Live-dead cell staining

Live-dead staining was performed on activated M1 macrophages 10 days after seeding, seeded at 50,000 cells in uncoated black 96 well plates. Cells were treated with compounds (all [10 µM]) or vehicle (0.1% DMSO) continuously starting at d6. Cells were co-stained with TO-PRO™-3 Iodide and SYTO™ 14 (both Invitrogen) according to manufacturer’s instructions and imaged under fluorescence as previously described. Positive controls were treated with 70% EtOH for 5 min. Viability was calculated as percentage of cells expressing SYTO™ 14, while having no expression of TO-PRO™-3 Iodide. Images were analyzed and percentages calculated by ImageXpress MetaXpress (Molecular Devices).
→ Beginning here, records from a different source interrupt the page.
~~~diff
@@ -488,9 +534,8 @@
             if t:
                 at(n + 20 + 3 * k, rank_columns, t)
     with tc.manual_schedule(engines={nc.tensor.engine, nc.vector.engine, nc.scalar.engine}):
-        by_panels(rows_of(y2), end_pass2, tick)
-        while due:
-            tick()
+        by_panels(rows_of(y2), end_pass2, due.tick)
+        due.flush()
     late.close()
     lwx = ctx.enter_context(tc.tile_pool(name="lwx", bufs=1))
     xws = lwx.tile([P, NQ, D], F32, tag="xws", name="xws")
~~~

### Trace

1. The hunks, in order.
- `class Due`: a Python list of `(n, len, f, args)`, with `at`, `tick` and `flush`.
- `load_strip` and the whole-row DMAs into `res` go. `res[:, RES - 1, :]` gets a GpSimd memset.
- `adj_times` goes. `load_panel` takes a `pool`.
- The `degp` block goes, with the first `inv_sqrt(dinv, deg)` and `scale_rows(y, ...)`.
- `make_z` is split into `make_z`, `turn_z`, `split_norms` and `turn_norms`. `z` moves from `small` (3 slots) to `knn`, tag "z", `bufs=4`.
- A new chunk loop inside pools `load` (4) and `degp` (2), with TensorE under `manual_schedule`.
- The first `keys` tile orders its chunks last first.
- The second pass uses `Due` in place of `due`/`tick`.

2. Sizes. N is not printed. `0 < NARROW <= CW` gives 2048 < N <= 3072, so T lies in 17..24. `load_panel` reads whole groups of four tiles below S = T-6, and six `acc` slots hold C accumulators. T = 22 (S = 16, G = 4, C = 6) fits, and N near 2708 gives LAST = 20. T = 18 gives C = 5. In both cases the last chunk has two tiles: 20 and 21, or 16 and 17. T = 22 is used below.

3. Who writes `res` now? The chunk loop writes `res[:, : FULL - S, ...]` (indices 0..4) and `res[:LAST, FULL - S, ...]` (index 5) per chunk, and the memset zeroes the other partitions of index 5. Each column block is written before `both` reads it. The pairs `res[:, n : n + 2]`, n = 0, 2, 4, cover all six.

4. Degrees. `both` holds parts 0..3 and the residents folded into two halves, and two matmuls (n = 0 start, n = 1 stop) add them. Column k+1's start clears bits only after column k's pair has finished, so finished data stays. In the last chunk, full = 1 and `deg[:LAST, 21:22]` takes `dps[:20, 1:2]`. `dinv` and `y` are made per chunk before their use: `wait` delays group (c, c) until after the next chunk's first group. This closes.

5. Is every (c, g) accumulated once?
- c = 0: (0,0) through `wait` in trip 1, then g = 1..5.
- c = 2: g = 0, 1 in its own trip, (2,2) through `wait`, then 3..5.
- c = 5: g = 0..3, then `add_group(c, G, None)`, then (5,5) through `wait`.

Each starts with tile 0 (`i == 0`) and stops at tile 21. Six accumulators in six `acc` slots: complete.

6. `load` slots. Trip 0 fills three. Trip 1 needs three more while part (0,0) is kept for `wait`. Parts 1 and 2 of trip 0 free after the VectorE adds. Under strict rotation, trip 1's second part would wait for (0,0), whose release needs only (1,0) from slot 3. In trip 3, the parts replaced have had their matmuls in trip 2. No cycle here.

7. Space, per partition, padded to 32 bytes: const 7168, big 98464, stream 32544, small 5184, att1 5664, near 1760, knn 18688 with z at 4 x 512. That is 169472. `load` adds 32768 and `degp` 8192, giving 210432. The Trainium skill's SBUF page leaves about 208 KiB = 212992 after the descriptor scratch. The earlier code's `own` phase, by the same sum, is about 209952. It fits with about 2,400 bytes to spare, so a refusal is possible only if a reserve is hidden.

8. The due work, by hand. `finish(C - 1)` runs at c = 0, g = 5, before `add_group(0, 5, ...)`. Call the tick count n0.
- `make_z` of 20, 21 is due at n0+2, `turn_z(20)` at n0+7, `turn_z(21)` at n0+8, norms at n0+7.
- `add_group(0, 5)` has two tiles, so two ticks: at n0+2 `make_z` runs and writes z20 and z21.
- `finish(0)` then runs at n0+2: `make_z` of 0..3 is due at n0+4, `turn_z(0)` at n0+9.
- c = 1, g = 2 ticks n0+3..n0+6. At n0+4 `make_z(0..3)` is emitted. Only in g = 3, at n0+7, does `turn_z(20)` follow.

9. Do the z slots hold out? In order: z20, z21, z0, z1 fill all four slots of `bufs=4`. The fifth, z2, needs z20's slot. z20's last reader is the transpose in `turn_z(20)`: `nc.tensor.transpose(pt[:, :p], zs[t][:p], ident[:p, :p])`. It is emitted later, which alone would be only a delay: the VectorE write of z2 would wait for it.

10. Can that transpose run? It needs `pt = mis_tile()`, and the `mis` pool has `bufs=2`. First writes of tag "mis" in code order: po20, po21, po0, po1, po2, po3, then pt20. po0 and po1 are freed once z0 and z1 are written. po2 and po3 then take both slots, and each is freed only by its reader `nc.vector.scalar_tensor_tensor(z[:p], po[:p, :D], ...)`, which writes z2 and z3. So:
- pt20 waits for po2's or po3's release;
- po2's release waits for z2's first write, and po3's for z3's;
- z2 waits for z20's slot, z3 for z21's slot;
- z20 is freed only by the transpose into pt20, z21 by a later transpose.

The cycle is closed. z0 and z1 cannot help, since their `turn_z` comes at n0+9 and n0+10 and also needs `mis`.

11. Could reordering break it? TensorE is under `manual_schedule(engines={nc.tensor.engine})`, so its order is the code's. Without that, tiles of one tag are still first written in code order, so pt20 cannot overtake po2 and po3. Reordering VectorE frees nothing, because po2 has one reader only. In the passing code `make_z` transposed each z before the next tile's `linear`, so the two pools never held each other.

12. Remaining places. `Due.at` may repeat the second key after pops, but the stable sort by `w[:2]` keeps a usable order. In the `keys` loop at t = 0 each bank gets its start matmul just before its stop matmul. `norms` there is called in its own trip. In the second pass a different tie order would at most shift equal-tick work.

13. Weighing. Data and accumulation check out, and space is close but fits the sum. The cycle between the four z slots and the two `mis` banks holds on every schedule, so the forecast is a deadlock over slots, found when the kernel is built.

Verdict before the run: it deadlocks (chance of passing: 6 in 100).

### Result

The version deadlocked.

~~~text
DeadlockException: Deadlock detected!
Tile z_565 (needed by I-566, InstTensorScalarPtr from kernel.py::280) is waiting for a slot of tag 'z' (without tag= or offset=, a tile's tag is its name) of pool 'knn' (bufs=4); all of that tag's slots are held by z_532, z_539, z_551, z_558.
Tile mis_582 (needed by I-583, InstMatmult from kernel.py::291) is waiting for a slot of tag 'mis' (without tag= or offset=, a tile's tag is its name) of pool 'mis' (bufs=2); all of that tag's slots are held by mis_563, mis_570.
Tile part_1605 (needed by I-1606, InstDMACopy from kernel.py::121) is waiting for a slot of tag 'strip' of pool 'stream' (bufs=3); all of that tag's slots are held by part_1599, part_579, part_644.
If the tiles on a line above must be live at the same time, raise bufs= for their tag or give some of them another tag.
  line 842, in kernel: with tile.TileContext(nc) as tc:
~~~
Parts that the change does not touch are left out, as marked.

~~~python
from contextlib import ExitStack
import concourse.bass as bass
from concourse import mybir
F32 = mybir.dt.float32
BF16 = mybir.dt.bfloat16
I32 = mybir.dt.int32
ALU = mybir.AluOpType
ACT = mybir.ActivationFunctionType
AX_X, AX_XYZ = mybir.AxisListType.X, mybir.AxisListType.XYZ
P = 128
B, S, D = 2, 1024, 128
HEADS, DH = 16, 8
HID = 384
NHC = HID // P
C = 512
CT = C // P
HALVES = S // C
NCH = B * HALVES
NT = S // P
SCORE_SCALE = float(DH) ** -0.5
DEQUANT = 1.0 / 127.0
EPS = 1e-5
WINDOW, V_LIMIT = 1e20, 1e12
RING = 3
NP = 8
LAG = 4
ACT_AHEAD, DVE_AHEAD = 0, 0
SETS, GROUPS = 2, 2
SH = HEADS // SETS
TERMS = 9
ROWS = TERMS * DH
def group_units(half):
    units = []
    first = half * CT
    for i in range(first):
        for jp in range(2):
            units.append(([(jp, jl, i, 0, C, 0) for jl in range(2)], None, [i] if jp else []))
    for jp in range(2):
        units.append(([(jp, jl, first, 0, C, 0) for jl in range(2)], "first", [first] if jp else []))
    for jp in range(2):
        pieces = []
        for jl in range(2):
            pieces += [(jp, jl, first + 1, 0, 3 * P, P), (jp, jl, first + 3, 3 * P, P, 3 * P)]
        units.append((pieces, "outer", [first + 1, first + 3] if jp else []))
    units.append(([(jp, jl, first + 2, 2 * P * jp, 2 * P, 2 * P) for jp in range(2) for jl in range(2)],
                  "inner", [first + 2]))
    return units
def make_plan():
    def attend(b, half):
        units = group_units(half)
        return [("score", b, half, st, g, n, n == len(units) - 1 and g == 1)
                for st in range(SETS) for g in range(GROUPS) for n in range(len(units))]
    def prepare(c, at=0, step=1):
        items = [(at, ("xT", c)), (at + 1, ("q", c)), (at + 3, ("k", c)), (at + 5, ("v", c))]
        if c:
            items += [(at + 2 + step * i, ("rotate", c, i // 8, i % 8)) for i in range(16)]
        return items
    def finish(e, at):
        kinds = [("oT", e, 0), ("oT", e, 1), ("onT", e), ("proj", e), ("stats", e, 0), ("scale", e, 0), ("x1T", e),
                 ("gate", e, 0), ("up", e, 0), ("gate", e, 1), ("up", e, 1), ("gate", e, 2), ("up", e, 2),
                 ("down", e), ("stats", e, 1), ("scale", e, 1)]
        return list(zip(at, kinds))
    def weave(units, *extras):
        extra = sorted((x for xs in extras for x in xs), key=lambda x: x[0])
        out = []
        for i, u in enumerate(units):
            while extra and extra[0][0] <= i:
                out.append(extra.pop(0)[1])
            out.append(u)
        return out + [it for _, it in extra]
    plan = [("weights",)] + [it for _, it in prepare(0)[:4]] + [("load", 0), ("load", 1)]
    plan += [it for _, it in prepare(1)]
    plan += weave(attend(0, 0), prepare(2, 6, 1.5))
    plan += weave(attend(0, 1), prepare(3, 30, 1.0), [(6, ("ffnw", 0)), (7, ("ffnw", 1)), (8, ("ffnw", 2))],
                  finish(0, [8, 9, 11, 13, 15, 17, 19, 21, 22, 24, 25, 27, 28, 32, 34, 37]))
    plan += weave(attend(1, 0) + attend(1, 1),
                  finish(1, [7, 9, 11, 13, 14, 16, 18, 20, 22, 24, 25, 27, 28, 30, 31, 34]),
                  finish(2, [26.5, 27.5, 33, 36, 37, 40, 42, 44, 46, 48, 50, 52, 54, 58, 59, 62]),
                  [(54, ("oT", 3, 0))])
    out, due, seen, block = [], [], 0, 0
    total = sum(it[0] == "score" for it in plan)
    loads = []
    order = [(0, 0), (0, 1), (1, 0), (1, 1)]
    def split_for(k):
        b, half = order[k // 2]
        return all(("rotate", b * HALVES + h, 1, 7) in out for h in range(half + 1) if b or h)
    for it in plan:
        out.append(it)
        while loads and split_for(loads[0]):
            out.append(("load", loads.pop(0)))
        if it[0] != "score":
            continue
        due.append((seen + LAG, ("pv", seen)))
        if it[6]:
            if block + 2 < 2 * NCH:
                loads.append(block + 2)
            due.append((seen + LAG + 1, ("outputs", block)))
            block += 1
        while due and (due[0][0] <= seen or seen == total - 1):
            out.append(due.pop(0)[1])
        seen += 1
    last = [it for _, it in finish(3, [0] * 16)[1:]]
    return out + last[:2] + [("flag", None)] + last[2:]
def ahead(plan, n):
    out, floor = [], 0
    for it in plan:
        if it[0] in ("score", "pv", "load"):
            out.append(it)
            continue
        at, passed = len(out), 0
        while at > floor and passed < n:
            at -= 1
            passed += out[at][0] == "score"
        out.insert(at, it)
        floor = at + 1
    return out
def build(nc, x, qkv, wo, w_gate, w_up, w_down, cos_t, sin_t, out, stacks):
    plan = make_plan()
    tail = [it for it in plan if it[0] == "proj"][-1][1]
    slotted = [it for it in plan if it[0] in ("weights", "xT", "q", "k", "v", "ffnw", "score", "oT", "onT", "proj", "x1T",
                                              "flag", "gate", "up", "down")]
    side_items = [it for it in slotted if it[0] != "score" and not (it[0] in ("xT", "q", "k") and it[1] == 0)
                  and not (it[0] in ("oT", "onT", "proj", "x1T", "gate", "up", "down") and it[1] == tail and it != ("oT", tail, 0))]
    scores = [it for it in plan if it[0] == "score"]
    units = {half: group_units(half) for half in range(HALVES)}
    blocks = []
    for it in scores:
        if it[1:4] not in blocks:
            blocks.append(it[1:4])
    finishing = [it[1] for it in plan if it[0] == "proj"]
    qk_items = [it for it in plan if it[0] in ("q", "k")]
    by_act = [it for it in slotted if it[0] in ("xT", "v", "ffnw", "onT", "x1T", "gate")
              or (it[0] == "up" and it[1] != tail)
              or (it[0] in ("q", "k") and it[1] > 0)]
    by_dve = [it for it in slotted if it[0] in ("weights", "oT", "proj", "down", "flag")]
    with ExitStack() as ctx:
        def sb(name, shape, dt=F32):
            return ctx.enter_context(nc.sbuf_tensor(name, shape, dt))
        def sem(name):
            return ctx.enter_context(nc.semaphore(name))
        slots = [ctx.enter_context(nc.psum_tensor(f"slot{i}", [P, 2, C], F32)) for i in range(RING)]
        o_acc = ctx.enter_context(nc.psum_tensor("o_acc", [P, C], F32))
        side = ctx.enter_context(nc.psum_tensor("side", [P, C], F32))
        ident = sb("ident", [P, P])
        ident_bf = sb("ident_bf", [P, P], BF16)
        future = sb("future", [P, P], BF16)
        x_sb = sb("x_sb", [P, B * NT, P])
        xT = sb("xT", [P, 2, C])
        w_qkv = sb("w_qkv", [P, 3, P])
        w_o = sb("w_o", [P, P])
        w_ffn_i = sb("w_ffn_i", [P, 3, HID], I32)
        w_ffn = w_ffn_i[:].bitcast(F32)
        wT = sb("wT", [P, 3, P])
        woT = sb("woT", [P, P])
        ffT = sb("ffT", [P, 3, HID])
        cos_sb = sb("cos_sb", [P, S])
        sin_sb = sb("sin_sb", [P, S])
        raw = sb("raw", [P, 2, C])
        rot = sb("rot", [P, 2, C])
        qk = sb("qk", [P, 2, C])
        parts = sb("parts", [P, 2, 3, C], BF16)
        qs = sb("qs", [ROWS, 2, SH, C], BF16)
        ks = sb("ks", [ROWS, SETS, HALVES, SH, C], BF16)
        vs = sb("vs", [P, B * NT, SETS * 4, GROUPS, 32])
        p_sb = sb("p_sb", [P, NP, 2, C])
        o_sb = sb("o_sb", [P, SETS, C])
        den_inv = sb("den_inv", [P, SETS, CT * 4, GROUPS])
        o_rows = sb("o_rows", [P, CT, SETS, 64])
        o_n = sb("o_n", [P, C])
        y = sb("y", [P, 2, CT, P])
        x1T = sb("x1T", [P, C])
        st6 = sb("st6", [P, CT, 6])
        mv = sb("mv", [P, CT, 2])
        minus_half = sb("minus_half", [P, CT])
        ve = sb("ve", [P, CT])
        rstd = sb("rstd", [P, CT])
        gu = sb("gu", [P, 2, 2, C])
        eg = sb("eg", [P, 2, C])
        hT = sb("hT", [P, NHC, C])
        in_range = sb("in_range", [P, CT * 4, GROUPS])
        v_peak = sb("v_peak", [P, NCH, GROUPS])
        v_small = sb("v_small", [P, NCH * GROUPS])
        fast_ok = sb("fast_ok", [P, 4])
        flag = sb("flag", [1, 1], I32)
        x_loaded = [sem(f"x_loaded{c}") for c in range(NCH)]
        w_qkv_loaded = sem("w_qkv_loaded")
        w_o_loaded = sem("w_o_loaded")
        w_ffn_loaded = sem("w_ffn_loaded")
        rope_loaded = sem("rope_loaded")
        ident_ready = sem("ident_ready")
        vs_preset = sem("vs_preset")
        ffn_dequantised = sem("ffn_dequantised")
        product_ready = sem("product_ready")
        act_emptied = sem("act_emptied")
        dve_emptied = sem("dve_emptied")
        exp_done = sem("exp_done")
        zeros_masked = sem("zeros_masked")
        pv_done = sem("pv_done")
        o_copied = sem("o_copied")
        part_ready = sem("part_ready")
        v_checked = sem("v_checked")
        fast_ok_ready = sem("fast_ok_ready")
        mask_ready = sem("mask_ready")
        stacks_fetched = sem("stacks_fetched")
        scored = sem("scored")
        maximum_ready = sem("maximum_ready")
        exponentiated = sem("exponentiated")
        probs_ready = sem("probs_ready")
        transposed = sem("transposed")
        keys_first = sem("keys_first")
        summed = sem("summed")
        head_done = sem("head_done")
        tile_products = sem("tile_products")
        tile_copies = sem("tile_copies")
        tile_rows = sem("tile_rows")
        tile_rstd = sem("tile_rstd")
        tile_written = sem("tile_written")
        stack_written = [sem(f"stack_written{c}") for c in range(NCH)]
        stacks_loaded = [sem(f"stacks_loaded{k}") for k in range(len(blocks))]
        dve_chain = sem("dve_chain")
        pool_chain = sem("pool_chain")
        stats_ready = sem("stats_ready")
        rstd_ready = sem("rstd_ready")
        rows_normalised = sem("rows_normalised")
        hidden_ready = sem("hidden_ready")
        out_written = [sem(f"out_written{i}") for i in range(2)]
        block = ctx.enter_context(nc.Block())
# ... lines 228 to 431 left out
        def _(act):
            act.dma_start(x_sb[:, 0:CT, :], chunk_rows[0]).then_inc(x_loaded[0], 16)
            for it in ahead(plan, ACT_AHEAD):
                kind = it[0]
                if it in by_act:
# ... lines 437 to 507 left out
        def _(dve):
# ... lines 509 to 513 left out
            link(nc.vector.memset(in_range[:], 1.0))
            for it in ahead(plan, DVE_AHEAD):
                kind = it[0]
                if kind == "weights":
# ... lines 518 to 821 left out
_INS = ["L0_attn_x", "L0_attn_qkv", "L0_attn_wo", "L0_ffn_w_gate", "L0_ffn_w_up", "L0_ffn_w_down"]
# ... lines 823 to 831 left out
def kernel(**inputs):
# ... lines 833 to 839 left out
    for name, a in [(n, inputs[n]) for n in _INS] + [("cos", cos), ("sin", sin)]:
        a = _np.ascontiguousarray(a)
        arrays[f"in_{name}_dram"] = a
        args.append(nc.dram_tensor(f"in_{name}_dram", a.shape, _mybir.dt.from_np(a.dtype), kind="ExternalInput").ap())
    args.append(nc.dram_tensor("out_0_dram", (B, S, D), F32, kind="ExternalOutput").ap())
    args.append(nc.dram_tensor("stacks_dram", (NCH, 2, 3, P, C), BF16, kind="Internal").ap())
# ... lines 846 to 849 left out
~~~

Meta-analysis of clinical trial RNA sequencing data

Published gene lists and gene ontologies from the CATCH ME trial in Zeemering et.al, Heart Rhythm, 2022[17] were compared to RNA sequencing performed in this study. Expression values from NC030 and NC059 lines were averaged and genes with zero-value fold change removed. Genes not present in the clinical trial gene lists and RNA sequencing set from this study were removed. Enrichment for GOs in the hiPSC RNA-seq was tested using binomial test (P = 0.05).

Statistical analysis

All datasets were checked for normality and lognormality. Student t-test was used for statistical analysis of independent, normally distributed data populations, if not stated otherwise. Mann–Whitney test was used for all not normally distributed irregularity related analysis. One-way ANOVA was used for grouped analysis, using non-parametric analysis for not normally distributed data. A P value ≤ 0.05 was regarded as significant. All variance data is shown as standard deviation, unless stated otherwise. Data entry and calculations were performed using Excel (Microsoft). Graphical and statistical analysis was performed using GraphPad Prism 8 (Graphpad Holdings, LLC).